4. Il résulte de ce qui précède, sans qu'il soit besoin d'examiner les autres moyens de la requête, que la décision portant refus de titre de séjour du 29 février 2024 doit être annulée, ainsi que par voie de conséquence, les décisions portant obligation de quitter le territoire français, refusant l'octroi d'un délai de départ volontaire et fixant le pays de destination.
Sur les conclusions aux fins d'injonction et d'astreinte :
5. Au vu du seul motif susceptible de justifier cette annulation, le présent jugement n'implique pas nécessairement qu'il soit enjoint au préfet territorialement compétent de délivrer à M. A un titre de séjour mais seulement de procéder à l'examen de sa demande dans le délai de trois mois à compter de la notification du présent jugement, sans qu'il y ait lieu de prononcer une astreinte.

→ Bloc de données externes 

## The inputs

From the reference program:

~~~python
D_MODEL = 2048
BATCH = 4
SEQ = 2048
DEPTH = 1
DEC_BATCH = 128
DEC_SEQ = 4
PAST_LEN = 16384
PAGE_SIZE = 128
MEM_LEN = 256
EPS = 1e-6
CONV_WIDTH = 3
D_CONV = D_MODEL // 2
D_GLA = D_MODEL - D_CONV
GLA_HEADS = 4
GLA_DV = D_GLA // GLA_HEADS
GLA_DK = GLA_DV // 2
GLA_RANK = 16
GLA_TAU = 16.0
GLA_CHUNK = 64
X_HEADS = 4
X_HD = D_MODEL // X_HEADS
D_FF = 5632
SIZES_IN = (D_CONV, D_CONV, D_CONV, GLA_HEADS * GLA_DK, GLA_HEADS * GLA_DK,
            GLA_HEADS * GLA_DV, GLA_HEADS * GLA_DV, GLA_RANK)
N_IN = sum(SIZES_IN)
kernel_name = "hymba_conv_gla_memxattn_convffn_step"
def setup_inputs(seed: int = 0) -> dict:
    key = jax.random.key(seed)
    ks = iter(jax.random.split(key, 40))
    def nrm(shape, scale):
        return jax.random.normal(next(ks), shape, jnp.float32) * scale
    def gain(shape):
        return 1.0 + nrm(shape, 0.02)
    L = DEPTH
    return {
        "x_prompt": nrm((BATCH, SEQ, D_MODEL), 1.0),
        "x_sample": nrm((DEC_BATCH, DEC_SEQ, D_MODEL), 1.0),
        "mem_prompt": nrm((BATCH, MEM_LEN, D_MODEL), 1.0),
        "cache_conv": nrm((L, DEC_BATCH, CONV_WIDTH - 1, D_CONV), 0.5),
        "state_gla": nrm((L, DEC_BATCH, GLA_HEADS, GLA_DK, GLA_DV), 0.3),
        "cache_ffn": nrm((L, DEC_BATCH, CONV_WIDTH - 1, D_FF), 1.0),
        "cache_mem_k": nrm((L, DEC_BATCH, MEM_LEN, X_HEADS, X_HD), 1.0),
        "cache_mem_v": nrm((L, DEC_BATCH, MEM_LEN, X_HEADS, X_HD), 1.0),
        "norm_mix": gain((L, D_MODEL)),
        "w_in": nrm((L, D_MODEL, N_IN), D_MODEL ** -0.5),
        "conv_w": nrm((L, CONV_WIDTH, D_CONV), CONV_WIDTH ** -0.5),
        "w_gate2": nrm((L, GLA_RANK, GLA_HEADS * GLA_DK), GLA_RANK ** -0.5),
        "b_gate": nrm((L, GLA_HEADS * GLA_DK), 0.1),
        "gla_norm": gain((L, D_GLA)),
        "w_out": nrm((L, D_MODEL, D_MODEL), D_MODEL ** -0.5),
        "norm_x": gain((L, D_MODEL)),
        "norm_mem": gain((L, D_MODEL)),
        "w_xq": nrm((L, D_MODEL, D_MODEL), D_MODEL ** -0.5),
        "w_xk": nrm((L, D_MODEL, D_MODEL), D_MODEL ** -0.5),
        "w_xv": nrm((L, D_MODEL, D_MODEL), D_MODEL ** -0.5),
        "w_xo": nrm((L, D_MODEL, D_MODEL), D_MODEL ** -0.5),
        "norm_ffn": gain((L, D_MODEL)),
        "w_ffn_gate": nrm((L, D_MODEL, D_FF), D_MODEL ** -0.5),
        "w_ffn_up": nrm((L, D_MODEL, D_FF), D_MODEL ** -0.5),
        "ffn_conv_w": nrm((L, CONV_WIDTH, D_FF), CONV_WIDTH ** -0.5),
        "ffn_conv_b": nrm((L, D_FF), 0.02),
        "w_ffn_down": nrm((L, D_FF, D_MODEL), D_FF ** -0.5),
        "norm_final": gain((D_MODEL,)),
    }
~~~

Sur les frais liés au litige :
6. Dans les circonstances de l'espèce, il y a lieu de mettre à la charge de l'Etat le versement à M. A de la somme de 1 000 euros sur le fondement de l'article L. 761-1 du code de justice administrative.
D E C I D E :
Article 1er : L'arrêté du 29 février 2024 du préfet de l'Eure est annulé.
Article 2 : Il est enjoint à l'autorité préfectorale territorialement compétente de procéder au réexamen de la demande de M. A dans le délai de trois mois à compter de la notification du présent jugement.
Article 3 : L'Etat versera à M. A la somme de 1 000 euros au titre de l'article L. 761-1 du code de justice administrative.
Article 4 : Le surplus des conclusions de la requête est rejeté.
Article 5 : Le présent jugement sera notifié à M. B A et au préfet de l'Eure.
Délibéré après l'audience du 6 septembre 2024, à laquelle siégeaient :
- Mme Van Muylder, présidente,
- M. Cotraud, premier conseiller,
- Mme Favre, conseillère.
Rendu public par mise à disposition au greffe le 20 septembre 2024.
La rapporteure,
L. FAVRE
La présidente,
C. VAN MUYLDER
Le greffier,
J.-L. MICHEL
La République mande et ordonne au préfet de l'Eure en ce qui le concerne, ou à tous commissaires de justice à ce requis en ce qui concerne les voies de droit commun contre les parties privées, de pourvoir à l'exécution de la présente décision.